We're all called Julia, or maybe ChatGPT calls itself Julia

I was putting together a proposal just now for an interesting project translating some previously-untranslated classical texts and how we might use some of those techniques for AI safety and governance. Of course I lazily put this into ChatGPT Pro (5.2) to see what it would think of the proposal and to make some improvements.

ChatGPT Pro does a lot of reasoning — for this document it reasoned for more than 20 minutes to come up with an answer. “Reasoning” here means something different to what a human being does when reasoning: when AI researchers talk about reasoning they mean “let the AI talk to itself for a long time before it gives the actual answer”.

With ChatGPT you don’t get to see the actual reasoning (with DeepSeek you do) so you can only see little summary snippets of what the reasoning text was.

A little way in, I saw this:

OK, let me see. Breaking down “basic agreement measures” into manageable steps helps in understanding. This approach aids our progress.
Julia’s research will use external API compute, ensuring independence from internal platforms and appealing to funders.
Julia will detail follow-on funding, generalising the method beyond ancient languages, and incorporate safety metrics like “false trust rate” to align with AI safety priorities.

My name is not Julia. None of the other researchers in the proposal are called Julia either.

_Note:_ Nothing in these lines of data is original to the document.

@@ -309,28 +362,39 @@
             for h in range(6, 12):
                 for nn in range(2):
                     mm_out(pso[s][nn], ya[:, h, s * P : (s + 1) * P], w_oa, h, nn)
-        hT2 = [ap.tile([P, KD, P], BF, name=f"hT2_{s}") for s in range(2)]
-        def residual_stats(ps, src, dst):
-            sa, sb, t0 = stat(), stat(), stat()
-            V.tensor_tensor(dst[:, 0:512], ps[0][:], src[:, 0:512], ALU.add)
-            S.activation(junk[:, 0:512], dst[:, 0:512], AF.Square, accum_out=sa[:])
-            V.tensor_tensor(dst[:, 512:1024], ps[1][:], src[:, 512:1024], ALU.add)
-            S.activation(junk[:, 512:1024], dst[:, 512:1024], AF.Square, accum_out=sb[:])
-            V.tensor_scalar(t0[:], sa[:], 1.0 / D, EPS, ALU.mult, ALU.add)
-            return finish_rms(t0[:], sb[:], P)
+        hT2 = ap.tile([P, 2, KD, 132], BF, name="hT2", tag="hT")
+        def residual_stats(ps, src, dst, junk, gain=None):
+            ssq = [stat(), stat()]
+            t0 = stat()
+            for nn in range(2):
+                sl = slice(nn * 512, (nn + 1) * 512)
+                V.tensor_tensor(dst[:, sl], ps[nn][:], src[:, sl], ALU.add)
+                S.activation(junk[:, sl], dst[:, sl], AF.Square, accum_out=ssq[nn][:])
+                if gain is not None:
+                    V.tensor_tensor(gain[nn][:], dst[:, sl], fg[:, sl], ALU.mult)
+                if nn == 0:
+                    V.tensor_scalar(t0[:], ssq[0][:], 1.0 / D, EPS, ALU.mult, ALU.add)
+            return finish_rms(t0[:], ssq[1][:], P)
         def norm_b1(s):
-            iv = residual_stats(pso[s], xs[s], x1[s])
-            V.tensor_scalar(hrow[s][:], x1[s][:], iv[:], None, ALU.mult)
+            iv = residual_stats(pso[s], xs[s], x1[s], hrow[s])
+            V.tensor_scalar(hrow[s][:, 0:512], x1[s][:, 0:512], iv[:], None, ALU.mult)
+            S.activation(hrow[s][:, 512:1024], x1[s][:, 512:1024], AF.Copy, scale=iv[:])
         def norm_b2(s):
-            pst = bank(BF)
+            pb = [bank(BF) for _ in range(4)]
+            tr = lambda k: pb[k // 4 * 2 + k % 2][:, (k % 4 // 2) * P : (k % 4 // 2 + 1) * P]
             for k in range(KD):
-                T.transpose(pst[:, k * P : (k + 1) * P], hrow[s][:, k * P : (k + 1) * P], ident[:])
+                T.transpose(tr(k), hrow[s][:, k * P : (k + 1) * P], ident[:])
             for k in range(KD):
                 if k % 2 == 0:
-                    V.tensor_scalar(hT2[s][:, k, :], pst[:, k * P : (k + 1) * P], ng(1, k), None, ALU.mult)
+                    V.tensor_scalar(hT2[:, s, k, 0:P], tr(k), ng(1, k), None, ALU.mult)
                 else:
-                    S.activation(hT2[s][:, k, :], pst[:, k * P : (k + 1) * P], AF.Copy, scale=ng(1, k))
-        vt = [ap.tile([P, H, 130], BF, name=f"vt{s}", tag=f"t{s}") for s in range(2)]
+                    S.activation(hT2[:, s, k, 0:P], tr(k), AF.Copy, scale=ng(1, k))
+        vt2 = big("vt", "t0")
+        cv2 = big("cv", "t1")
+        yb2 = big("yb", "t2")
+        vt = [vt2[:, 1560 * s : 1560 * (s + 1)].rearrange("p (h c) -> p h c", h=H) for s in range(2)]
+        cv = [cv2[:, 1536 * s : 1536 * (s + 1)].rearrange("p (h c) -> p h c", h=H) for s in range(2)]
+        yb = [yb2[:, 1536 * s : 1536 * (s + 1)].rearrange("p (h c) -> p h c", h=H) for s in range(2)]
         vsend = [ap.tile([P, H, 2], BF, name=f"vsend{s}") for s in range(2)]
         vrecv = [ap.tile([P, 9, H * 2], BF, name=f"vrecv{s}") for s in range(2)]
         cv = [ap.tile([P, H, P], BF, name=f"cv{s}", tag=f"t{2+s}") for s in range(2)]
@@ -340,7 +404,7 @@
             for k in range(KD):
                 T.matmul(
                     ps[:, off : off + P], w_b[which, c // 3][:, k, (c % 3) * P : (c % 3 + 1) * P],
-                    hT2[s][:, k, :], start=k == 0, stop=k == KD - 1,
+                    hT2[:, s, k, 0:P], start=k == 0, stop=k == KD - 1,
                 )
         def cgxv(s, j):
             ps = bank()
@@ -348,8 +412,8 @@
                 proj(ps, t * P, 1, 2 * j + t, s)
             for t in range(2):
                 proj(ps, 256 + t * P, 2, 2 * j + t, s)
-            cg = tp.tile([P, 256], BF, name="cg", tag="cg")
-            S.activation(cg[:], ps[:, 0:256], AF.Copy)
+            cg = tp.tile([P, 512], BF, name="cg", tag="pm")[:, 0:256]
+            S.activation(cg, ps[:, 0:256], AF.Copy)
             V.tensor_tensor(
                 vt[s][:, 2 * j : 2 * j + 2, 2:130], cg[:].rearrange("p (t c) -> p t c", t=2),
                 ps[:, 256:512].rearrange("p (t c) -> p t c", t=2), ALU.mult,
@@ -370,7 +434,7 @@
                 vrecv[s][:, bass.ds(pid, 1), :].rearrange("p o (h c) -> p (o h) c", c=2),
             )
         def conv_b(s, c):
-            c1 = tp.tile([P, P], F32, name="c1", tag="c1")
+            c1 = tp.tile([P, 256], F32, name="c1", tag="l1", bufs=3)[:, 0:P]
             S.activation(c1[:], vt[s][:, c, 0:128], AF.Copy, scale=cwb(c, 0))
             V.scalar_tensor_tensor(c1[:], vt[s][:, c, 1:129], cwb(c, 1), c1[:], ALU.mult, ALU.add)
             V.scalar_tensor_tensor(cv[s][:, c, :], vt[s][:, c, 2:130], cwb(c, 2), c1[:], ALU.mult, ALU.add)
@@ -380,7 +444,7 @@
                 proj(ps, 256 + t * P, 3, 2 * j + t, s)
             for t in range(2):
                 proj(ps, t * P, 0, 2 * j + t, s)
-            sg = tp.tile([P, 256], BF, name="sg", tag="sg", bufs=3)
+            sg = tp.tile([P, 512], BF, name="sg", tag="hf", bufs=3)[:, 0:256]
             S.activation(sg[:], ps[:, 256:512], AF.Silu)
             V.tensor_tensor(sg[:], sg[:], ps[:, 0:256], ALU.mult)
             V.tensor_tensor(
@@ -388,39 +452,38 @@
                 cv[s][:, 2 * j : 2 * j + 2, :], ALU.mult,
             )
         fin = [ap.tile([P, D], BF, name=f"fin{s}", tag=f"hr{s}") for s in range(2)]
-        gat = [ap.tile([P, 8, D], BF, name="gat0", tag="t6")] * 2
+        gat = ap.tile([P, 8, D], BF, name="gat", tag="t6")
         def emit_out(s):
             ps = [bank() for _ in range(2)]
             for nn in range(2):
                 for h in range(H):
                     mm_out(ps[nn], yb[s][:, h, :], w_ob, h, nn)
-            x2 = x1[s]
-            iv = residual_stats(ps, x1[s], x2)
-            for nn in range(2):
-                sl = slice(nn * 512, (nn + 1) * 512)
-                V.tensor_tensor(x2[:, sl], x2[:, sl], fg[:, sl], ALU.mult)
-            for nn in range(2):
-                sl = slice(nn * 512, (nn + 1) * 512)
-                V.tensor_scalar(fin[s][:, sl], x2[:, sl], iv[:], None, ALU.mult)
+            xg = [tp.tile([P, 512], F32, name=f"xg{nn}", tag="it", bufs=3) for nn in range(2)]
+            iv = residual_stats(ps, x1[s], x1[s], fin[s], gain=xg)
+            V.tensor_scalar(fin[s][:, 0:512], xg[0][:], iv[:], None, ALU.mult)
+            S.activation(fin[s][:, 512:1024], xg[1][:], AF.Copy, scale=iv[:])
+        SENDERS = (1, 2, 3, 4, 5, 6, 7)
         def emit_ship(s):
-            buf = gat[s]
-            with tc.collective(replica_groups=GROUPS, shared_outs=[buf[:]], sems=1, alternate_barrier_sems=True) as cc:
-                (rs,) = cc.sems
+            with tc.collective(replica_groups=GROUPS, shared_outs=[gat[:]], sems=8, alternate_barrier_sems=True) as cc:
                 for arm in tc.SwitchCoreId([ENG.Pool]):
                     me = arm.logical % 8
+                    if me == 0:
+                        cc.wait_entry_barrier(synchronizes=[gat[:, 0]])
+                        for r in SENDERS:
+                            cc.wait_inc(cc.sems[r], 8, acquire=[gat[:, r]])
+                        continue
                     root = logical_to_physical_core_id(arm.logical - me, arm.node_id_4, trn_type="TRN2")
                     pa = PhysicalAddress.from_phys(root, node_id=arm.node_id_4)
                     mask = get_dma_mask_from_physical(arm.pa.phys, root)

There are names for this phenomenon, because other people have seen it:

Hallucinated entity insertion (“ChatGPT has no notion of truth, so it just made up a person called Julia”)
Binding failure (“using the name Julia to refer to Greta, the lead researcher”).
Placeholder leakage (“instead of using generic placeholders like Alice/Bob, it used Julia”)
Unshared grounding (“ChatGPT knows what it is referring to when it says Julia, but the human being reading it doesn’t”)
Unstable self modelling (“ChatGPT is referring to itself as Julia”)
Private / latent semantics (“a human expects the word ‘Julia’ to refer to another human being, but the language being spoken here is not the same English that a human being speaks, it could mean anything to the AI”)

The last one is perhaps the most interesting, particularly if we’re beginning to see more of it.

Language models are trained on their final results — whether the output was helpful, harmless and honest. It’s rare (and possibly not a good idea) to reward models based on what they put into their reasoning traces. So there’s nothing much keeping the reasoning traces aligned with human language — it is only aligned in as much as the language model generally outputs statistically-realistic human language. It might start using English language words to mean completely different things to what human beings mean by those words.

Language drift like this in human languages is a well known phenomenon. Words like “football” and “biscuit” and “mate” mean different things in Australia, American and British English. If you hear someone from Taiwan talking about how they love their 哥哥 (gēge) they are talking about the family dynamics with their older brother. But in mainland China the one child policy meant that having an older brother is extremely rare, so if you hear 哥哥 there it’s more likely to mean their romantic relationship with an man older than themselves.

If we keep on training models with longer and longer reasoning opportunities, then the language of LLM reasoning will diverge further away from human language. This being AI, that divergence is likely to happen very fast: months, not centuries as it is for human dialects. (Strictly speaking, this might be called an idiolect — a language only spoken by one person — but if an LLM is doing the talking does that count as a person, and is it still an idiolect when that person gets cloned millions of times per day?)

To understand what LLMs are saying in their reasoning in the future, we will need translators for the language of LLM reasoning (a language that no living human being speaks).

Coincidentally, working out how to provide useful translations of languages that no human being speaks was exactly what the research funding proposal was about.